[Task objective]:
Show every line in the material below in which the string "enumerate" appears.

[Records supplied]:
________________
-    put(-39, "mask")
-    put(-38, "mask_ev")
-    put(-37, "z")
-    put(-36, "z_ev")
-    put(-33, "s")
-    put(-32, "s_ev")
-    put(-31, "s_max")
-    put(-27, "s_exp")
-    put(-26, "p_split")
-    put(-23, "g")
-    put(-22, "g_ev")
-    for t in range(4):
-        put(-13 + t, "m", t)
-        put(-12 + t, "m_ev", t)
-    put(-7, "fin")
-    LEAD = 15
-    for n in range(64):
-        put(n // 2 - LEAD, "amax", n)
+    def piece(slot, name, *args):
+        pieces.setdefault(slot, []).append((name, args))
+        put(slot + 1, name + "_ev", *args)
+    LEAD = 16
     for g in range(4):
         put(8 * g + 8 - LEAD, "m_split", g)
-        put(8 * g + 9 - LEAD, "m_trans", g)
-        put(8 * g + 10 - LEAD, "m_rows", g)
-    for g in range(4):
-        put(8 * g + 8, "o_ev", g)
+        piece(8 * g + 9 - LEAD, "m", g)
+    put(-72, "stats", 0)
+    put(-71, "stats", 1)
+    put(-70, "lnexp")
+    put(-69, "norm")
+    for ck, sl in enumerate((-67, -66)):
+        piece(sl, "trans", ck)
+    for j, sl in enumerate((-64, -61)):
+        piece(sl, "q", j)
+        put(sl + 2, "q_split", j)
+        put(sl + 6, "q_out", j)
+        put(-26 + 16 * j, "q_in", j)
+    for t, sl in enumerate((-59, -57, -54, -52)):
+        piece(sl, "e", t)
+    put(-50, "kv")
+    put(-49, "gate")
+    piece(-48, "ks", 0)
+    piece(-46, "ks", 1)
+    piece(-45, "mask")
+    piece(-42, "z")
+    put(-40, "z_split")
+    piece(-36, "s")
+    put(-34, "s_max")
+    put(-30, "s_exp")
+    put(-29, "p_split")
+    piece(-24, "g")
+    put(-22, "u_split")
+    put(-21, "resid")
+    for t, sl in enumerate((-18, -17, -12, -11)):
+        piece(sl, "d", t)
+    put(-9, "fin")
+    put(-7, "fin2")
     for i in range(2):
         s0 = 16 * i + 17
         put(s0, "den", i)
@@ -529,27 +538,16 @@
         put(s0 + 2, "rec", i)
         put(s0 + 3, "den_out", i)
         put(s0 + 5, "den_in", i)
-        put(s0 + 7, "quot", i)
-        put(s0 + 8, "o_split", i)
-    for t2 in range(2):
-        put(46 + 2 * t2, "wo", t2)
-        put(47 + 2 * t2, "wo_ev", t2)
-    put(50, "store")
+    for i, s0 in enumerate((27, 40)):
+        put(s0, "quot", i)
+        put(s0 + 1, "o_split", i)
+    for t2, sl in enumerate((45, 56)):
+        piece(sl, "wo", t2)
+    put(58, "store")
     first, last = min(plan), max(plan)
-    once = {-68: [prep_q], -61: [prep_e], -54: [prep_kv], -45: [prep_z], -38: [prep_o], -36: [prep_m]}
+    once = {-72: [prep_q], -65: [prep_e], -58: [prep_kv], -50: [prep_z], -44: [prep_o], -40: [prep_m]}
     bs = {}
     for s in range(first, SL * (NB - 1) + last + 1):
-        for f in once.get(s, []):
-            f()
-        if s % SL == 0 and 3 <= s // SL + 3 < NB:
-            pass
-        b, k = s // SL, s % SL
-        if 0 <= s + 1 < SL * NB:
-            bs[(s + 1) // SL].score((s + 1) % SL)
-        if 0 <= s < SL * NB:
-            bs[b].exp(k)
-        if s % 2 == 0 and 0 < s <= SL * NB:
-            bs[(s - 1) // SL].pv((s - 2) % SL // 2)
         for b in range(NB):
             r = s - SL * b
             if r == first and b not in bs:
________________
[Task output]:
+    for ck, sl in enumerate((-67, -66)):
+    for j, sl in enumerate((-64, -61)):
+    for t, sl in enumerate((-59, -57, -54, -52)):
+    for t, sl in enumerate((-18, -17, -12, -11)):
+    for i, s0 in enumerate((27, 40)):
+    for t2, sl in enumerate((45, 56)):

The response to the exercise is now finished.